In this way, in this lubrication system, a sufficient amount of lubricant is retained in the oil sump 20, so that sufficient splash lubrication is ensured by the movement of the drive parts, the rotor 22 and the swash plate 24 Oil sump held back. In the same way, some of the lubricant that has penetrated the lubrication slots 44 and 48 between the moving surfaces of the drive is directed back into the drive housing and the oil sump. However, a small amount of the lubricant remains in the outflowing refrigerant.
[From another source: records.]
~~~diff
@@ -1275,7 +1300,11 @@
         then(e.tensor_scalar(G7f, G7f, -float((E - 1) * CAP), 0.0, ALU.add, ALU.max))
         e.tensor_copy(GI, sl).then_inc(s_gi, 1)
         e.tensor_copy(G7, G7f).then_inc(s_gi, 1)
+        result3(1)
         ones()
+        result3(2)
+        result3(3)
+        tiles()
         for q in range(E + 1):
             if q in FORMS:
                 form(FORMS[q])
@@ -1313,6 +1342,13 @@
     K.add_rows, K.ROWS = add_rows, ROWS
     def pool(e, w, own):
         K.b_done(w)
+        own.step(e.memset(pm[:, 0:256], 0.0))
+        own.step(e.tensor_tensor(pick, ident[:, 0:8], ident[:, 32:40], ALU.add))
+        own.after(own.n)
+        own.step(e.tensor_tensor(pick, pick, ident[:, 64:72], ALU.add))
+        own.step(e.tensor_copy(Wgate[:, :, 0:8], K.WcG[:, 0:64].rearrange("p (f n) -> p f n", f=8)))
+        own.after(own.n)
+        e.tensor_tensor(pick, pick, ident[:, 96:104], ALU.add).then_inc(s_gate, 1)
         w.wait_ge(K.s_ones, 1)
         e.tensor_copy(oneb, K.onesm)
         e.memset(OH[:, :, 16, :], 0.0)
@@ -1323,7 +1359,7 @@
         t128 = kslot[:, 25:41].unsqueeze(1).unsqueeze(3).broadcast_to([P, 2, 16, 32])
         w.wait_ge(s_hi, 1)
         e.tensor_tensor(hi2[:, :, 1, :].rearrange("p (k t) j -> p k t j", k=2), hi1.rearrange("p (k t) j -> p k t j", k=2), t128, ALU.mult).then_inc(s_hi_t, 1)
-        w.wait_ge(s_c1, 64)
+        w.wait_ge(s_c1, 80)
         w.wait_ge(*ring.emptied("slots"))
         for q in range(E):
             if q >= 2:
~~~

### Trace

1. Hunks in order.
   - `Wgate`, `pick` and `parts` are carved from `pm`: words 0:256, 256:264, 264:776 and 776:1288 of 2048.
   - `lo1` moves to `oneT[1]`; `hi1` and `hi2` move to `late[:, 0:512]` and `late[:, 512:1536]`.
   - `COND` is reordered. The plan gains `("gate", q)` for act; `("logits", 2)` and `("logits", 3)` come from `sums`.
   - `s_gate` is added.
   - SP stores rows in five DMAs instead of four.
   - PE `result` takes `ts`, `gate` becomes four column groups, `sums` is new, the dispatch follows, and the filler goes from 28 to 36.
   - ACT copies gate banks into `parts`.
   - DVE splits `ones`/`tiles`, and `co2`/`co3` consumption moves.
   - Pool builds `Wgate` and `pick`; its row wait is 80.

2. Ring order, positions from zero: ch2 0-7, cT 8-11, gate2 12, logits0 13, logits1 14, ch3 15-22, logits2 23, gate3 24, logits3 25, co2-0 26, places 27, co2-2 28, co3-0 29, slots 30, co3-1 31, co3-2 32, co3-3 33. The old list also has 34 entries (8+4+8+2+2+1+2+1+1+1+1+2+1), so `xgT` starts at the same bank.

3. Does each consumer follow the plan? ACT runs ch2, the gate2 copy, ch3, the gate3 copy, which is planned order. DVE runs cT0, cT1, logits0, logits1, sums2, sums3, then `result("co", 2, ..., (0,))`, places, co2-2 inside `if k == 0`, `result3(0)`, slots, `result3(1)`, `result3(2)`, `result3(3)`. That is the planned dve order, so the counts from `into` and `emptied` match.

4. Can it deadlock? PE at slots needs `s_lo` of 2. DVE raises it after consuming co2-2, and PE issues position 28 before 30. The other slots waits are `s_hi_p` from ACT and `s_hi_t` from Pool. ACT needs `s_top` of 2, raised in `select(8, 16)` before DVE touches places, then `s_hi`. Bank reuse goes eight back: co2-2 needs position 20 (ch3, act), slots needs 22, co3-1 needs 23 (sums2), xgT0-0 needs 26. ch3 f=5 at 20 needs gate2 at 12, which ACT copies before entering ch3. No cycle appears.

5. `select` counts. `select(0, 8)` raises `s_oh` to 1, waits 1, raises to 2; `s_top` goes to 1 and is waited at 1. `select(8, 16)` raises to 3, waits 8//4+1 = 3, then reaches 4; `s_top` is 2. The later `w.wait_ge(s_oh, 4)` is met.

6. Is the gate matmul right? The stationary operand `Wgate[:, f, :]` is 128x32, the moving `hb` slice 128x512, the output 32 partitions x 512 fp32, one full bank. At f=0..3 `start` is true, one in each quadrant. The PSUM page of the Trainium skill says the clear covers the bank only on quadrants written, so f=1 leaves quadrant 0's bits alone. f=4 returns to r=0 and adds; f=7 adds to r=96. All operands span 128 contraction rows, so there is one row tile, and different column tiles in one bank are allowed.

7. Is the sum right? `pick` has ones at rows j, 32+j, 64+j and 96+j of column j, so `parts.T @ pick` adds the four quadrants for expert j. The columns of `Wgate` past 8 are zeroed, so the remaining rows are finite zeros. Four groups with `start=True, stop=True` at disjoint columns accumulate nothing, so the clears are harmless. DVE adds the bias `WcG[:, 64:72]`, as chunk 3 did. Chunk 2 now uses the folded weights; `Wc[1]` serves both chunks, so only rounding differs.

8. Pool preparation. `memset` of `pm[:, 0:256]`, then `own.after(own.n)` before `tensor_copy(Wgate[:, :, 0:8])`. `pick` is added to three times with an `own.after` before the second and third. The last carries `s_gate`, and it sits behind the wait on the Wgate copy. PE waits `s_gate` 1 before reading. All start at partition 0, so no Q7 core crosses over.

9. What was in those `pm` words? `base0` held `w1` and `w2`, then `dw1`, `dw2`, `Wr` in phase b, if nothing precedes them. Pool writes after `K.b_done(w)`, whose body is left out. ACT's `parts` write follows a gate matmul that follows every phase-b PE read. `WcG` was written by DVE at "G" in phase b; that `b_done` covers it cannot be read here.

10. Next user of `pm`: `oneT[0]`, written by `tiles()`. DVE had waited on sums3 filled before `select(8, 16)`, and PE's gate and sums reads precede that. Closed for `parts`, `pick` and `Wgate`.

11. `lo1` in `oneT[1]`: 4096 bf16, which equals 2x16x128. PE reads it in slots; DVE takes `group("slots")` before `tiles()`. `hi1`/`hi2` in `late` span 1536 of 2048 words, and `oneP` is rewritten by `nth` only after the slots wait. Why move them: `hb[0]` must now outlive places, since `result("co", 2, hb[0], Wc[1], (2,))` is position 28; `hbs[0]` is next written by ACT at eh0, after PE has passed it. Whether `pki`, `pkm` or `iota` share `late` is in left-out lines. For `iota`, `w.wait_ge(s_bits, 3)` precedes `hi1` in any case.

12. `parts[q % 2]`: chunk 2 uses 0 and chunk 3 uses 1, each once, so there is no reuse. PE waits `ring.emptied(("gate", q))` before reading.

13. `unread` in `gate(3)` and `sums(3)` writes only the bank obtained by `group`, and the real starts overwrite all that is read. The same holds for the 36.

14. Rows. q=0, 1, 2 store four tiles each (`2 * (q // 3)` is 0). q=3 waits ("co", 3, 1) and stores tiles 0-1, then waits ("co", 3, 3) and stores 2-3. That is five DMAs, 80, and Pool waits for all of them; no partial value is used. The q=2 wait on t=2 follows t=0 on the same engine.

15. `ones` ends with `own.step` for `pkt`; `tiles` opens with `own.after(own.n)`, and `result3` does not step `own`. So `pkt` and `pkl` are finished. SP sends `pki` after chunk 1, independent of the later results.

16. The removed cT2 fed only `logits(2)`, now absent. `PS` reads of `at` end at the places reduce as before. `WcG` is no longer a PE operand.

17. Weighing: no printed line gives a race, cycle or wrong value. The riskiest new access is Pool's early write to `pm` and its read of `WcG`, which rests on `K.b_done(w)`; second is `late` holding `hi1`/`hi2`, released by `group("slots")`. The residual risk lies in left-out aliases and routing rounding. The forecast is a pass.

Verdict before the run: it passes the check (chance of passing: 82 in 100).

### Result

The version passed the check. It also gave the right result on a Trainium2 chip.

This small amount of lubricant is sufficient for lubrication and can get back to the suction chambers 16Λ through the drive shaft 36, the shaft sealing chamber 40 and the return duct.

As the speed of the rotor 22 and its associated parts increases, the increase in the oil level in the oil sump 20 due to the escape of excess Lubricant from the oil sump 20 via the bypass channel 60 and the calibrated cross-sectional constriction 60Λ prevented. In this way, the The lubricant level in the oil sump is not above a level that guarantees the cool operation of the reciprocating compressor Increase in height.
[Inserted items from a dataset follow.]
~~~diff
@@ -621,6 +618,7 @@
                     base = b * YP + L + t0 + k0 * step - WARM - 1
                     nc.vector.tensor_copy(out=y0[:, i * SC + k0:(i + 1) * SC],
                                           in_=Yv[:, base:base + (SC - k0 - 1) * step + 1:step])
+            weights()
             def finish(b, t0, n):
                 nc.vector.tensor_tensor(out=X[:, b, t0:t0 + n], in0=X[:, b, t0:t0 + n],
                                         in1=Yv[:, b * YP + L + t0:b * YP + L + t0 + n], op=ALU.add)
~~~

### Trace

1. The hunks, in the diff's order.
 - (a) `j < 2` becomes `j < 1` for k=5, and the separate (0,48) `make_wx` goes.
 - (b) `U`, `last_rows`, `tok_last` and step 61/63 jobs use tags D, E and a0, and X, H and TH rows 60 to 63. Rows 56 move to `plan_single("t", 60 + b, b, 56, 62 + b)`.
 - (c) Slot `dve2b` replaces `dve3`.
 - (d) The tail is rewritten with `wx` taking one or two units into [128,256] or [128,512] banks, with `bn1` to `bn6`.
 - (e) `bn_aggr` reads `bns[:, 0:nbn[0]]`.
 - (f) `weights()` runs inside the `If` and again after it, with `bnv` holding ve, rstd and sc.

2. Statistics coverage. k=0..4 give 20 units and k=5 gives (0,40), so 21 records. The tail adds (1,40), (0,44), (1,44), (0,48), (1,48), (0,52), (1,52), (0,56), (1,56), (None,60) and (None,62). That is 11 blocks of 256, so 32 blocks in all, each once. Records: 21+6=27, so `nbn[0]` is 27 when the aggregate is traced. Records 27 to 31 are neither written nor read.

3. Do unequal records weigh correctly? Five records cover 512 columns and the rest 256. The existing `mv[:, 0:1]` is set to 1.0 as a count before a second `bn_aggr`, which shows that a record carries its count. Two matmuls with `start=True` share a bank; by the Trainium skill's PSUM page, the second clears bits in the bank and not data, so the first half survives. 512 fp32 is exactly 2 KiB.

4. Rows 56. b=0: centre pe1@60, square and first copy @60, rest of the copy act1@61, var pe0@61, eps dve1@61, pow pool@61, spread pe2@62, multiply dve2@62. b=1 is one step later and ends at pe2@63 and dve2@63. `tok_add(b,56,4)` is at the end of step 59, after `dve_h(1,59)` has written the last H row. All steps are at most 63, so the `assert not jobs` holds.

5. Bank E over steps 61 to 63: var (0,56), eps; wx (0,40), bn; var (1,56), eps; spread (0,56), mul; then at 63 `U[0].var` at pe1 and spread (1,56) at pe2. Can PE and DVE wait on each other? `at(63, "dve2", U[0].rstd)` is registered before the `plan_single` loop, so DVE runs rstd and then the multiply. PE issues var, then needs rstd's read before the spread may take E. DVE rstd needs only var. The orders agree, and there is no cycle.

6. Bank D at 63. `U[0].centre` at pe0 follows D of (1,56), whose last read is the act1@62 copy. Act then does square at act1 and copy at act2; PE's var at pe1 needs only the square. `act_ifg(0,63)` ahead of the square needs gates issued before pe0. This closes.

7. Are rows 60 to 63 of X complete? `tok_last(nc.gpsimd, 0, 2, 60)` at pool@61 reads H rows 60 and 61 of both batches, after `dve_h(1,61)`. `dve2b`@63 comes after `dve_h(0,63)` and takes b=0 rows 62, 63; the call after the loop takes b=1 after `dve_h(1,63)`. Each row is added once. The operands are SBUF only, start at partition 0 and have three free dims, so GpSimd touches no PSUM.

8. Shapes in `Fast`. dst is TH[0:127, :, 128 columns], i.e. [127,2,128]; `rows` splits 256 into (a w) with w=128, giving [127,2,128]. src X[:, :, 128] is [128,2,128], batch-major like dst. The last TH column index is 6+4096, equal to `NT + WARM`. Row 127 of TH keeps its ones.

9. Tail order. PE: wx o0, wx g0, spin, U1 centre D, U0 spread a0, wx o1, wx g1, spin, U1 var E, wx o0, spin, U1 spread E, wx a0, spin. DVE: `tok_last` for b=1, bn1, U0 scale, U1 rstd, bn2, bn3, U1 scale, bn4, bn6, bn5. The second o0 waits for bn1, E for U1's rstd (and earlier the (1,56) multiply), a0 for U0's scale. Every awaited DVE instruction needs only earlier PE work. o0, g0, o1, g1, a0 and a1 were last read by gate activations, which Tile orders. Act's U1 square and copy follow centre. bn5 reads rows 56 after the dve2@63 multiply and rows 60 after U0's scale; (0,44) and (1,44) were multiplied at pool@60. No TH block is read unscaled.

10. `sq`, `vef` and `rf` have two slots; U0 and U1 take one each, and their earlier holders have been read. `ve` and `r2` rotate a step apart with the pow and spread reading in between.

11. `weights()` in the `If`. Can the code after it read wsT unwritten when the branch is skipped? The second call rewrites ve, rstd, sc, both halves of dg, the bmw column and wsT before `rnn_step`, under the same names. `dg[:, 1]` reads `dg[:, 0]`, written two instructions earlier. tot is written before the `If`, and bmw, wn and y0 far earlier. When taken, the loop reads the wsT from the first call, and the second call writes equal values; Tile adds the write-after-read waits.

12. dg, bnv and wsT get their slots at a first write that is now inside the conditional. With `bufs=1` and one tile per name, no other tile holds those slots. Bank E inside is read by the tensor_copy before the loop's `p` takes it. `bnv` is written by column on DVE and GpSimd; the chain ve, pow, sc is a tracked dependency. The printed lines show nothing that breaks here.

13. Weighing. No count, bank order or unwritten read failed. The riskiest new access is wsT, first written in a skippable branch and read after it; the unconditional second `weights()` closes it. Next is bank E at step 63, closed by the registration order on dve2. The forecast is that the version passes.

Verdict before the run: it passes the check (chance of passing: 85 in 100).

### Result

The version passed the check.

The invention therefore makes a refrigerant col-

ben compressor created with a lubrication system, in which one in the refrigerant within a closed Circulation entrained lubricant is used, the amount of in the oil sump of the reciprocating compressor located lubricant is kept below a predetermined level and the amount of with the refrigerant circulating in the system is kept very low. The inventive Piston compressors therefore provide optimal lubrication and good cooling efficiency.
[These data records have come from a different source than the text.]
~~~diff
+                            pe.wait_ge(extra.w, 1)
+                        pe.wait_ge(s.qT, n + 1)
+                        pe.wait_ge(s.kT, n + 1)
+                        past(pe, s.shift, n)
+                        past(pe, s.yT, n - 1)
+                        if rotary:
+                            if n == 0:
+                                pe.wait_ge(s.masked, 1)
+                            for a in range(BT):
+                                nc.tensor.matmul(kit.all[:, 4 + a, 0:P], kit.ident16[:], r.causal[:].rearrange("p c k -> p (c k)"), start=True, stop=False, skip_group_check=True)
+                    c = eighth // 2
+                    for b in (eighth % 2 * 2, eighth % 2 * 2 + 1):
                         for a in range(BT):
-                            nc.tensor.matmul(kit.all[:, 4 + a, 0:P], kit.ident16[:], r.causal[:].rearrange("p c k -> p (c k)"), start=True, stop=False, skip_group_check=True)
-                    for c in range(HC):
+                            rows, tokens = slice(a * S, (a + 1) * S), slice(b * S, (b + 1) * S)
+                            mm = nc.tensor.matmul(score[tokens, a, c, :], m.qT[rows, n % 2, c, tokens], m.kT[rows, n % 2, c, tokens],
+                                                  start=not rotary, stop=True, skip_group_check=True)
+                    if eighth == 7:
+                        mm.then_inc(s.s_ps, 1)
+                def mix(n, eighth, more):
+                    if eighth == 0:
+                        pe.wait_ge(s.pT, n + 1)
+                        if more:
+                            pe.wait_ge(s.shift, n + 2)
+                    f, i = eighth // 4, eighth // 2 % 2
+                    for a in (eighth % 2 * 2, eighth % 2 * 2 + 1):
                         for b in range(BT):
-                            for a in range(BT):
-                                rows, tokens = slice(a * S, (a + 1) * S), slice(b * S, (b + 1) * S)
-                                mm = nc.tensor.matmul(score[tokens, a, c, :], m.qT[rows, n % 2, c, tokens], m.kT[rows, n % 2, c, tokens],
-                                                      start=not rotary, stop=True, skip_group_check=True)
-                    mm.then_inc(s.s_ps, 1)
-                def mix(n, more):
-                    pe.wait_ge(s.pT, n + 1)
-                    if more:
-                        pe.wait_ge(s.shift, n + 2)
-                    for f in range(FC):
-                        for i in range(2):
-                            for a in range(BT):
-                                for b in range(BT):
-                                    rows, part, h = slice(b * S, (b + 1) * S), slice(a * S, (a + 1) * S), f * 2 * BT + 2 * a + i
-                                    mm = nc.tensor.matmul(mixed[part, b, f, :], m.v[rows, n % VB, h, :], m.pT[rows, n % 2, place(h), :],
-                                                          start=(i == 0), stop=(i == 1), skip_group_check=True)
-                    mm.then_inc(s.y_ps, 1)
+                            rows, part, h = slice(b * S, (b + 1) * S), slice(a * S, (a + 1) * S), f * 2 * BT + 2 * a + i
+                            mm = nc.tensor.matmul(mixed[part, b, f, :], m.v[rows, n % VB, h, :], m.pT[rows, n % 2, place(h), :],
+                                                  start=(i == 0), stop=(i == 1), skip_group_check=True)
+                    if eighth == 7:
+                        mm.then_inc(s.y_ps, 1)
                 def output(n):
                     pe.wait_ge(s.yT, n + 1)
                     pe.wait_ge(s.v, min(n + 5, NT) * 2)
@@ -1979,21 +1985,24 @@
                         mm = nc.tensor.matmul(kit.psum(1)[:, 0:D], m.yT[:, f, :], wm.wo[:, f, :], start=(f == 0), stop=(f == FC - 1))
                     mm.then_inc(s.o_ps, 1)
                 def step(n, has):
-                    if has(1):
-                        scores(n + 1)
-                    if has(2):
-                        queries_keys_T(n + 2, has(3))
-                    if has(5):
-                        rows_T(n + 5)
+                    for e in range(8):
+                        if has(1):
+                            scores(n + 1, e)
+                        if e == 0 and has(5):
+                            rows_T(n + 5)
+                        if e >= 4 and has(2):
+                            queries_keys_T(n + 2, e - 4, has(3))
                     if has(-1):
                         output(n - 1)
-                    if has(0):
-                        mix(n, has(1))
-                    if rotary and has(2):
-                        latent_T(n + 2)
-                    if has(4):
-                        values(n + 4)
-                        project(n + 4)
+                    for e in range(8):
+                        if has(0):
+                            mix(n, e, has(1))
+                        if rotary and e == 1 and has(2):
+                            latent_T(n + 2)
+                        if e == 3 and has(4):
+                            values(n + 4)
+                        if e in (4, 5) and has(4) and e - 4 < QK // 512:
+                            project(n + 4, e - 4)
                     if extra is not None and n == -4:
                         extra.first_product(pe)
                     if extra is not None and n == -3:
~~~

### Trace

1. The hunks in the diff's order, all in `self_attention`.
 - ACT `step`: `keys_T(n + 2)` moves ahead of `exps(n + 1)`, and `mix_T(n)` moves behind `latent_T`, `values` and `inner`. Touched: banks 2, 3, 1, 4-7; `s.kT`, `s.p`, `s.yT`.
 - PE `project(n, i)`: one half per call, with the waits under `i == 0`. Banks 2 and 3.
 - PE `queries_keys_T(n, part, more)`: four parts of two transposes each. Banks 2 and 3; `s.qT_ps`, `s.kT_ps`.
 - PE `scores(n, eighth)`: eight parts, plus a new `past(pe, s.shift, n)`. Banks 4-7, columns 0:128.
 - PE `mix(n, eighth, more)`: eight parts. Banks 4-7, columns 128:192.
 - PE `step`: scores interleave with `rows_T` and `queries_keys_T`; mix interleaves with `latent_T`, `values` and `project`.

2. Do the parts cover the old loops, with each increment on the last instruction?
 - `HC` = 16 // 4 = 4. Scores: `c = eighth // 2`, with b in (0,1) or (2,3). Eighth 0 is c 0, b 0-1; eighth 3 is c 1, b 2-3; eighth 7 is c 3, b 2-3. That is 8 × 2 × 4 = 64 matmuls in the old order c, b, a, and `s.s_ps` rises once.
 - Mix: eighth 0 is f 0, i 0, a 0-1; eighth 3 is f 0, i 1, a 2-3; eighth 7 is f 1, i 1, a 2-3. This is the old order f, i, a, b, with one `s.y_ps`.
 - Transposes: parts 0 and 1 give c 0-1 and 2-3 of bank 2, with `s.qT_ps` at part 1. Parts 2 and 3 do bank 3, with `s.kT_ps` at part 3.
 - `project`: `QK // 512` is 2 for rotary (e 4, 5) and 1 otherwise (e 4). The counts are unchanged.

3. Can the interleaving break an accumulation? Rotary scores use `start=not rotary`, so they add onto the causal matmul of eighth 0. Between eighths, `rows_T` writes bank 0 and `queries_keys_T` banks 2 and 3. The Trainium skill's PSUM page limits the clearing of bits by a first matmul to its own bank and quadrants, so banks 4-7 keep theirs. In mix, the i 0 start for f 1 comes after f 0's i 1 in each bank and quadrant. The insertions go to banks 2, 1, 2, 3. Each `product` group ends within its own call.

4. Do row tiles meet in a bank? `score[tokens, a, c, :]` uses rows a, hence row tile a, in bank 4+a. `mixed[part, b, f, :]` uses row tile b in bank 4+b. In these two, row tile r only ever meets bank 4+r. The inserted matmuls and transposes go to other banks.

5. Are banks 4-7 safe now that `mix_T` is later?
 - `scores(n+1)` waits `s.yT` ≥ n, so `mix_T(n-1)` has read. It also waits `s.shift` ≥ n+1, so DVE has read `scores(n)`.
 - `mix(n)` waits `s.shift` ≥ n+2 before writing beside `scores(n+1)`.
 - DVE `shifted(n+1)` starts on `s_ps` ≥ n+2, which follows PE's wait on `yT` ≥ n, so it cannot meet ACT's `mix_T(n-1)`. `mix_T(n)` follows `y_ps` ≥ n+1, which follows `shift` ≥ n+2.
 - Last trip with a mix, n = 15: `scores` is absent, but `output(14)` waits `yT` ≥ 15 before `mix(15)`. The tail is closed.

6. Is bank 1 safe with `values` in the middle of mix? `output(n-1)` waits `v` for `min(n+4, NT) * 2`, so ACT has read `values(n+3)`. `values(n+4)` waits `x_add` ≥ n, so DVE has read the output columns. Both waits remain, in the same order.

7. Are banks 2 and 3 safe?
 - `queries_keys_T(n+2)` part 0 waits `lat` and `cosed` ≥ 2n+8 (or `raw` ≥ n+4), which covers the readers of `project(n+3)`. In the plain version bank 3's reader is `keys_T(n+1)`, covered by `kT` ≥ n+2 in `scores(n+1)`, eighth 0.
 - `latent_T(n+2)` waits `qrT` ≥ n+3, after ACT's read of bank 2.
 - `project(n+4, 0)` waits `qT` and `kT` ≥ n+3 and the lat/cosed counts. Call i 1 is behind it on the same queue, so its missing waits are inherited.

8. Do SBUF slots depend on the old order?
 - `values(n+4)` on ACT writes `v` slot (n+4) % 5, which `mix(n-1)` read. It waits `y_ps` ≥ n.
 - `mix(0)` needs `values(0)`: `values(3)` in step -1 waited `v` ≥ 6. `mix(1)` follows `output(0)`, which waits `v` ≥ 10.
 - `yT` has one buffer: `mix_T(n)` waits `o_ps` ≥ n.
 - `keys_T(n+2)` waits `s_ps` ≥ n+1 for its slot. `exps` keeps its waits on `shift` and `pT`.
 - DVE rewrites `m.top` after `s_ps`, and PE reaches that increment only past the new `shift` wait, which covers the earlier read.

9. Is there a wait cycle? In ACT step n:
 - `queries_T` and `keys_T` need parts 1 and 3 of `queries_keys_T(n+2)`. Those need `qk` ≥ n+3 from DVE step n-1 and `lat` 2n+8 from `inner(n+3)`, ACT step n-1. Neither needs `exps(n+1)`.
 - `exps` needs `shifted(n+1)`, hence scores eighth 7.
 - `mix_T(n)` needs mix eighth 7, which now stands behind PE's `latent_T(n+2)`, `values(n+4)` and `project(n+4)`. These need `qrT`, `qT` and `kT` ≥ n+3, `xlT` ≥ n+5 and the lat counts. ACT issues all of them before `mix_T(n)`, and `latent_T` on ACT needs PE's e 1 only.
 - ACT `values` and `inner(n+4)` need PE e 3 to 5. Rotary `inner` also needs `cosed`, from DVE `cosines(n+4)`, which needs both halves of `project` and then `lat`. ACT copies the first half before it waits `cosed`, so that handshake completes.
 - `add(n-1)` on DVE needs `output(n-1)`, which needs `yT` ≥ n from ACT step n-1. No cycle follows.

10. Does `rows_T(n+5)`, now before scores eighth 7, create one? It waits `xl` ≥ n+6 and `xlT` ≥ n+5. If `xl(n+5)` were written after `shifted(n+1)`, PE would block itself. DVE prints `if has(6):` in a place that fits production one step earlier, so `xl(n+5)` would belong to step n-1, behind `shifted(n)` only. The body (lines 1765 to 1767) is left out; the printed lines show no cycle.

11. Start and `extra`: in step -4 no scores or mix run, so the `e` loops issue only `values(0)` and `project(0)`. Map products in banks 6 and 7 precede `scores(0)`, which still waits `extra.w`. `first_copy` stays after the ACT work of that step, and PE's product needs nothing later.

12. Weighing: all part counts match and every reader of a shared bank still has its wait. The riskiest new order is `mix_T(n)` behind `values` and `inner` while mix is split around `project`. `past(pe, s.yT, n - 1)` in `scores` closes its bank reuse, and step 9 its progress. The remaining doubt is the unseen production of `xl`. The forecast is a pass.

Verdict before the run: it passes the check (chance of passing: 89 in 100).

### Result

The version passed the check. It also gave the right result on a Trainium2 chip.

For this purpose 2 sheets of drawings

Claims (2)

Patent claims: 1.Refrigerant piston compressor, in which oil mixed with the gaseous refrigerant flow is used in the flow circuit of the lubrication system, s with a swash plate drive enclosed in a housing, a cylinder block adjoining the housing in which at least one piston-cylinder unit is provided axially to the drive shaft, wherein the cylinders are in open communication with the housing interior, and with a cylinder head in which an intake chamber common to all cylinders and an exhaust chamber common to all cylinders are formed, which are each connected to the individual cylinders via valves, characterized in that the The flow circuit of the lubrication system has an oil sump (20) provided in the drive housing (12) which is in contact with the swash plate drive (22,24,36) so that the parts of the swash plate drive have lubrication gaps (44,48) on the mutually movable surfaces via a return channel (56, 58) with the Suction chamber (16 / 4J are connected, that a bypass channel (60) leading directly from the inside of the drive housing {12B) to the suction chamber {16A) is provided, and that the flow circuit of the lubrication system is created by blow-by lubrication of the piston (26) in the cylinder (28 ) closed is. 2. Piston refrigerant compressor according to claim 1, characterized in that the shunt channel (60) is calibrated by a cross-sectional constriction (6OA) and coordinated with the flow circuit in such a way that the lubricant level in the oil sump (20) is limited.